Segment Start: DATA TO USE
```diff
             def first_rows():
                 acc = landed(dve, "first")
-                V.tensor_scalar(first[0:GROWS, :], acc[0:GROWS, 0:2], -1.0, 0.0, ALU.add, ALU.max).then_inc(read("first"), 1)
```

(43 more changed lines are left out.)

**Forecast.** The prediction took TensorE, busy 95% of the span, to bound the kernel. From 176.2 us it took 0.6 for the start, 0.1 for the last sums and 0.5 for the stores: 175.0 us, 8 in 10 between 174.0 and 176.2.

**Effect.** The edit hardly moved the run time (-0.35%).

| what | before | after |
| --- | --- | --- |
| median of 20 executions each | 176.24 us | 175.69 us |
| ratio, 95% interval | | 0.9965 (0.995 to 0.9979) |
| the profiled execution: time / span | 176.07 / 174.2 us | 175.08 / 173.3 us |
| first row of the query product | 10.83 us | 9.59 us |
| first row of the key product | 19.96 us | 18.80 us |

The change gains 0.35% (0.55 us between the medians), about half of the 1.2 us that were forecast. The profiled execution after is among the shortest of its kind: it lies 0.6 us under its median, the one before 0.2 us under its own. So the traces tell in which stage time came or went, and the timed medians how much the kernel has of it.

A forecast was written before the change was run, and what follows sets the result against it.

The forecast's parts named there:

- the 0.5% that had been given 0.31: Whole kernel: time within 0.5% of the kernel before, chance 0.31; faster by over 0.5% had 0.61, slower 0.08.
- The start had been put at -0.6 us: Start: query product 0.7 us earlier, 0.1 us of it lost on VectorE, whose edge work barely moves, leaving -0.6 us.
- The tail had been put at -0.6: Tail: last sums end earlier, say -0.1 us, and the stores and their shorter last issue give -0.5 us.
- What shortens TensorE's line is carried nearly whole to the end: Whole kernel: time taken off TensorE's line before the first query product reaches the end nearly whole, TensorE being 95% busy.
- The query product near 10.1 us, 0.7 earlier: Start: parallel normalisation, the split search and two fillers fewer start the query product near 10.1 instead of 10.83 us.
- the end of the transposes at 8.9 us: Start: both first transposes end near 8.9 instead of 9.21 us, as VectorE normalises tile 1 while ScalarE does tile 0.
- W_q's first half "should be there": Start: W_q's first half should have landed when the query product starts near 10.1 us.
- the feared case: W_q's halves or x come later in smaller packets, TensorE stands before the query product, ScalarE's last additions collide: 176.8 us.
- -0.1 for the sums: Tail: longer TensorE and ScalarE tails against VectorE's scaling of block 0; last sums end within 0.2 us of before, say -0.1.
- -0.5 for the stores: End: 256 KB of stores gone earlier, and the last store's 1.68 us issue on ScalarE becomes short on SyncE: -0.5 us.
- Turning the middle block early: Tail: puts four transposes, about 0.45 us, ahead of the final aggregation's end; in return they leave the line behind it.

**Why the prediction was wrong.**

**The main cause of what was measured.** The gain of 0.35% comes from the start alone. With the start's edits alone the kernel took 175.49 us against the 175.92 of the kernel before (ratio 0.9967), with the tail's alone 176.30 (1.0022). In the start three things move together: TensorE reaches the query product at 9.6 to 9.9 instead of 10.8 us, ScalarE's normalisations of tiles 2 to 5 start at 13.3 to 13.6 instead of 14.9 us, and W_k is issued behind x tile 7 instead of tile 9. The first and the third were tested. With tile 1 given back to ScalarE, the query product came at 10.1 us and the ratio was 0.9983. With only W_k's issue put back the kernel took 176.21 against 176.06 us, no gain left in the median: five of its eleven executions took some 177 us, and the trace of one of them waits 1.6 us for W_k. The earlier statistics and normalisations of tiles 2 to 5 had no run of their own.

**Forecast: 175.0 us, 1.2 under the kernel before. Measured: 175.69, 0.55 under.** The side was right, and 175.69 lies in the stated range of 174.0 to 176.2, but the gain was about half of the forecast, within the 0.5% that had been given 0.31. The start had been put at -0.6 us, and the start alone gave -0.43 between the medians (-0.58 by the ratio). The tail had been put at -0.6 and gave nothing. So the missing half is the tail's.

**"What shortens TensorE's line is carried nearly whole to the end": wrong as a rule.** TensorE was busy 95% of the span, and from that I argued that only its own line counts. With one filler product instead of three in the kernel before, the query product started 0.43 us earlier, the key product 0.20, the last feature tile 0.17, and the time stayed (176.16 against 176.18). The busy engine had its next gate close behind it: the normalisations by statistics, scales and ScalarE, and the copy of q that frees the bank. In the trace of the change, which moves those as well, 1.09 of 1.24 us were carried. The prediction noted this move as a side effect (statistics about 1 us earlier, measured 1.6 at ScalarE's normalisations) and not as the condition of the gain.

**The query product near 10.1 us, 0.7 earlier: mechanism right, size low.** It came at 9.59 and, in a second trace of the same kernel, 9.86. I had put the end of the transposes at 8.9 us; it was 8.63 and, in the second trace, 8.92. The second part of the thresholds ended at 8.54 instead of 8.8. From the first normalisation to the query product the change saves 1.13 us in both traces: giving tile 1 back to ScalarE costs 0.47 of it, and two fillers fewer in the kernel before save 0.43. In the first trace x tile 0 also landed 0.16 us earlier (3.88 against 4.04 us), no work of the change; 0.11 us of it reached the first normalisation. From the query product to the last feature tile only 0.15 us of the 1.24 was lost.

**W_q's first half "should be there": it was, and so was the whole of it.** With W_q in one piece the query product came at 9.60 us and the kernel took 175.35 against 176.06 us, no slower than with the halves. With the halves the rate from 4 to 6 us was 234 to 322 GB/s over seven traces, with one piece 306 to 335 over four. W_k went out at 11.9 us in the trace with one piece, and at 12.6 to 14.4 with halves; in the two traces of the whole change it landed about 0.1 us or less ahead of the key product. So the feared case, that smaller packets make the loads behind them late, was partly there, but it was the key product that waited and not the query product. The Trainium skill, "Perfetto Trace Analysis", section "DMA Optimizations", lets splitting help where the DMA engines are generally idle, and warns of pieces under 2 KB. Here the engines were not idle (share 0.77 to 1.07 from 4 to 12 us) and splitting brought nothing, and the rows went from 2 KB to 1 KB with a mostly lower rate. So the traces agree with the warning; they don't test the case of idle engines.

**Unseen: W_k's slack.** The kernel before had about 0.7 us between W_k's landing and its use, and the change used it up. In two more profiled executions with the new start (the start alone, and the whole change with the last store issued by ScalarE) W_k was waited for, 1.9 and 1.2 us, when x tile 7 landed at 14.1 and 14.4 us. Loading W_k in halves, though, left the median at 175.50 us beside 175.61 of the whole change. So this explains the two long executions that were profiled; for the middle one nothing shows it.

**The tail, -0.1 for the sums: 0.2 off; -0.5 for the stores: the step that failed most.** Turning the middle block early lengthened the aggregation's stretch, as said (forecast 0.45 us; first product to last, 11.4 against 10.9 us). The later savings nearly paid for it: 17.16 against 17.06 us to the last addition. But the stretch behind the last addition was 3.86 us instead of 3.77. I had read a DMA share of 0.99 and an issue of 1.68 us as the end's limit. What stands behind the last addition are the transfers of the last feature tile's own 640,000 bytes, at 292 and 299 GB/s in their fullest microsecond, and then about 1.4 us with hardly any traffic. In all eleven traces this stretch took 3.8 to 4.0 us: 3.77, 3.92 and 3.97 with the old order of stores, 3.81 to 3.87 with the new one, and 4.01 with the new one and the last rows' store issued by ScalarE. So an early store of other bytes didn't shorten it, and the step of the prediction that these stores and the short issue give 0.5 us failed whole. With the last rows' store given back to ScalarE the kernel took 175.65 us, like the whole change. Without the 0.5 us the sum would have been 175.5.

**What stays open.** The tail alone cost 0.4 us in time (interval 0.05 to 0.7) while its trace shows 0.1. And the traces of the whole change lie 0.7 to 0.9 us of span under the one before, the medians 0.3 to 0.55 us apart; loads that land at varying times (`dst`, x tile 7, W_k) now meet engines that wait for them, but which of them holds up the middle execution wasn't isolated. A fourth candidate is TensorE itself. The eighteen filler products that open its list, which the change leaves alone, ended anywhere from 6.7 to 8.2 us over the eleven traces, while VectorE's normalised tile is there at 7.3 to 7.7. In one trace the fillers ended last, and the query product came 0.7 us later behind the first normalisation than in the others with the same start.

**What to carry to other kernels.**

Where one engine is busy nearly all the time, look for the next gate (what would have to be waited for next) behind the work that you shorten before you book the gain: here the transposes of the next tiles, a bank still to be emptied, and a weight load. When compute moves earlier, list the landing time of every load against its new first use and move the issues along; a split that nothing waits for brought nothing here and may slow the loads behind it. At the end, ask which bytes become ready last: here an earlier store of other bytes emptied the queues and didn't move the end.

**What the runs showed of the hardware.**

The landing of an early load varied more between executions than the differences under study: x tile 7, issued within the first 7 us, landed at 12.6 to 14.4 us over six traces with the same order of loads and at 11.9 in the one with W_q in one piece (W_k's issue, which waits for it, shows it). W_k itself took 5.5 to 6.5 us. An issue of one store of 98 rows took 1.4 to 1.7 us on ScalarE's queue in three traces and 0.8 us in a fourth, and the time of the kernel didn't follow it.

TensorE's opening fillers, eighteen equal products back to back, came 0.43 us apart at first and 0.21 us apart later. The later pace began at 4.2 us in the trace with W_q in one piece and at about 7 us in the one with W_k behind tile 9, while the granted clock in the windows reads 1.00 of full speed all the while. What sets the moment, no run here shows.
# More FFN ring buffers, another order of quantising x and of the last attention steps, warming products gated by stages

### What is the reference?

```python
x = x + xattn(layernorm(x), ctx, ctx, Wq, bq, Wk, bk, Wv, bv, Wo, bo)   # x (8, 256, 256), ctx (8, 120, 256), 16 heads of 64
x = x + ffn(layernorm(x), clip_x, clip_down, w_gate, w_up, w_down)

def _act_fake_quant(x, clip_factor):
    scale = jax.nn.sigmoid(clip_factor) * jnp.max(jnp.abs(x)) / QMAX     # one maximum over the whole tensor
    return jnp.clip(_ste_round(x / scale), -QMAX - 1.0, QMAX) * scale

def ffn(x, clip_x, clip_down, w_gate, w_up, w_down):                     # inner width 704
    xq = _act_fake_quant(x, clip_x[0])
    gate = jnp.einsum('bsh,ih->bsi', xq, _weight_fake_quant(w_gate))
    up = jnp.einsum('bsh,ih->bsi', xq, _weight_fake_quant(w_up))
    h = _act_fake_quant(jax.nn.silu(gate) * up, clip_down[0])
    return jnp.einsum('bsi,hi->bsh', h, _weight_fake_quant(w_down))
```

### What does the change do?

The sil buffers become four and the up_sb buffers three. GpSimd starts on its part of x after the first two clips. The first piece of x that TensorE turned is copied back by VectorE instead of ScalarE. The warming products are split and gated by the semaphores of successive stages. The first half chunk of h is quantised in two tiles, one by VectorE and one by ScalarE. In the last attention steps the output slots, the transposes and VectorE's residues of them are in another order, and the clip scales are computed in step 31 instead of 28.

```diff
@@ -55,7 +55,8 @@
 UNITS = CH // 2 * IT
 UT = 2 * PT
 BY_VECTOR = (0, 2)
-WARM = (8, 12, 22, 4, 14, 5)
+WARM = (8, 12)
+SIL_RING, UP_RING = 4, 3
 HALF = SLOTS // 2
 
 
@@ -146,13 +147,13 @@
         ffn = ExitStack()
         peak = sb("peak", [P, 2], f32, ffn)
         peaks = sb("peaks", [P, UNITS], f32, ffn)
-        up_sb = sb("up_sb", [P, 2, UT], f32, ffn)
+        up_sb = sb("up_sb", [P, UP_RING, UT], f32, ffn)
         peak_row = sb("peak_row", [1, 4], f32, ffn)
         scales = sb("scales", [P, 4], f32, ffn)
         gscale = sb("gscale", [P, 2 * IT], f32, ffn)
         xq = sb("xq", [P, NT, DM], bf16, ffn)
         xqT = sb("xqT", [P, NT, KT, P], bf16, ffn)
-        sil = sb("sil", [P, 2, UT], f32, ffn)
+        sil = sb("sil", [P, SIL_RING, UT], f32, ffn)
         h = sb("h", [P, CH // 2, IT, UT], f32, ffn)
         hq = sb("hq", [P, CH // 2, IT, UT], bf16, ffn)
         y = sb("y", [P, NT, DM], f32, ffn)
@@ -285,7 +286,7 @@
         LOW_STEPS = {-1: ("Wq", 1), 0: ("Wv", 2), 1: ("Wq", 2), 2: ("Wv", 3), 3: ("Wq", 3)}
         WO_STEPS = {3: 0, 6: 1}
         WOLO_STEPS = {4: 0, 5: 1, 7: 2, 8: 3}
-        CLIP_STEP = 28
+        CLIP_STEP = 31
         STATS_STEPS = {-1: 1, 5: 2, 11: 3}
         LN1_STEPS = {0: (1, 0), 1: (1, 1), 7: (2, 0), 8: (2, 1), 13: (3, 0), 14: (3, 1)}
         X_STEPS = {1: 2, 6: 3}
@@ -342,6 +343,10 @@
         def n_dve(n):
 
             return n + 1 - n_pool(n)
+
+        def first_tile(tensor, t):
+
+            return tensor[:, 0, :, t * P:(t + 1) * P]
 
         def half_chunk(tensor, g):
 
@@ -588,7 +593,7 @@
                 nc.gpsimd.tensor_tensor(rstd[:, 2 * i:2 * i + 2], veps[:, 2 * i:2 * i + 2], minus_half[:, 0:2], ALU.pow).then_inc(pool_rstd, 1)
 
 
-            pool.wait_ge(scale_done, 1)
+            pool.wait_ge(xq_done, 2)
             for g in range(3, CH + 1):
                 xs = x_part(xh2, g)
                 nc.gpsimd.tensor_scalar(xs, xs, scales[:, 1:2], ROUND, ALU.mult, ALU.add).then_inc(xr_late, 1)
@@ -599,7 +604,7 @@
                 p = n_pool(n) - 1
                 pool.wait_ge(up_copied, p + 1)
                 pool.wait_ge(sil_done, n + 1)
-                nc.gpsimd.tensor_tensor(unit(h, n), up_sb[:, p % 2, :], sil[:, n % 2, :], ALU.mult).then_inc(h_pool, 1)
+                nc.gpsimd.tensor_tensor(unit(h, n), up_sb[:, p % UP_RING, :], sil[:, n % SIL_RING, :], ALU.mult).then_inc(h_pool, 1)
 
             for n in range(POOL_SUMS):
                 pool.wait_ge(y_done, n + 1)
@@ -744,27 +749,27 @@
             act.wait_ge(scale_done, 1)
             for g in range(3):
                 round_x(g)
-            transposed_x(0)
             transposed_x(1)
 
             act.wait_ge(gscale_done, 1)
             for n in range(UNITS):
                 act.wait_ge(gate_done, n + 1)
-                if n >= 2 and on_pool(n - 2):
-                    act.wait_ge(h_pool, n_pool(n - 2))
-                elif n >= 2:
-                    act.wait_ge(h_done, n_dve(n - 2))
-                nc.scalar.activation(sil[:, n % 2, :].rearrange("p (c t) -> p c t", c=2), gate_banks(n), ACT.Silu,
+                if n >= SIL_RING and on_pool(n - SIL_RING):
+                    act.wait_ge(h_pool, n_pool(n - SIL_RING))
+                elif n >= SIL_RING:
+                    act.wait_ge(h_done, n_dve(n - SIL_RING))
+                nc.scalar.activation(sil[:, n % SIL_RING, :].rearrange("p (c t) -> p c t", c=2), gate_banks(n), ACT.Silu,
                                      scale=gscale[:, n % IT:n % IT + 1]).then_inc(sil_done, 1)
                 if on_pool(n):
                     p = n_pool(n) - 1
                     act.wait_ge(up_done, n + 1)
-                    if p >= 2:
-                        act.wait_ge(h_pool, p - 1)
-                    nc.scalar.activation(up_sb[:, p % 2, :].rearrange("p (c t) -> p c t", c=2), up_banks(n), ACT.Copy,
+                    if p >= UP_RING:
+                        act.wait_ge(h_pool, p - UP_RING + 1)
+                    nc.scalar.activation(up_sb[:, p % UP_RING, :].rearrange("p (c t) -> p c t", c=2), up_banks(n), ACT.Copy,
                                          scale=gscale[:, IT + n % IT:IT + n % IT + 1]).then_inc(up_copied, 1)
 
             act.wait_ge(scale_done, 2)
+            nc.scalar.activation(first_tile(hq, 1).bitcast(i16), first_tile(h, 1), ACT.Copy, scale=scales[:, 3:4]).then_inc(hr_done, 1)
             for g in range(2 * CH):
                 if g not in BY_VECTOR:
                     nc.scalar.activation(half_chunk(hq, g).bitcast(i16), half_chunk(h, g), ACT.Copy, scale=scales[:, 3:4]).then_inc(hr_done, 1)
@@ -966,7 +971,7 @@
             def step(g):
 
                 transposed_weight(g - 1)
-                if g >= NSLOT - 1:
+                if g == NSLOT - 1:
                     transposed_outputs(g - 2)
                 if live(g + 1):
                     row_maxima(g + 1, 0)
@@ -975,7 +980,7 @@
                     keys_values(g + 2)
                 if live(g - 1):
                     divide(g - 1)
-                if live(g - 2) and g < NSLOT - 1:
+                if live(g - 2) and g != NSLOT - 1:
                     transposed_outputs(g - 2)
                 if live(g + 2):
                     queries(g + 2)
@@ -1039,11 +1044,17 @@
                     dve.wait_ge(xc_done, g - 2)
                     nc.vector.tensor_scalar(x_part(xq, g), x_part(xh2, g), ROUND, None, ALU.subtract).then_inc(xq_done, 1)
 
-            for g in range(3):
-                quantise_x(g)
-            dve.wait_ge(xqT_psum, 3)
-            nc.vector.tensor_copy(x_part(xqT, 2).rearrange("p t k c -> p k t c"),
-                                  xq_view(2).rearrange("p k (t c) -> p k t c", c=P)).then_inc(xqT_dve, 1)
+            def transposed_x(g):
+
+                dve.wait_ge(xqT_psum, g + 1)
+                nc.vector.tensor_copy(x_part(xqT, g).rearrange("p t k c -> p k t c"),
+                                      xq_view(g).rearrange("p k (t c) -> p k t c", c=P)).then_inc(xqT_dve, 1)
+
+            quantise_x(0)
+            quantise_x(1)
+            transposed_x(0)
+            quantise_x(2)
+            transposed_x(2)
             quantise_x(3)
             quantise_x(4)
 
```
Segment End: DATA TO USE
| TASK ITEM |
Look through the data above for the word "carried". Report each line where it occurs.

| WRITTEN ANSWER |
- What shortens TensorE's line is carried nearly whole to the end: Whole kernel: time taken off TensorE's line before the first query product reaches the end nearly whole, TensorE being 95% busy.
**"What shortens TensorE's line is carried nearly whole to the end": wrong as a rule.** TensorE was busy 95% of the span, and from that I argued that only its own line counts. With one filler product instead of three in the kernel before, the query product started 0.43 us earlier, the key product 0.20, the last feature tile 0.17, and the time stayed (176.16 against 176.18). The busy engine had its next gate close behind it: the normalisations by statistics, scales and ScalarE, and the copy of q that frees the bank. In the trace of the change, which moves those as well, 1.09 of 1.24 us were carried. The prediction noted this move as a side effect (statistics about 1 us earlier, measured 1.6 at ScalarE's normalisations) and not as the condition of the gain.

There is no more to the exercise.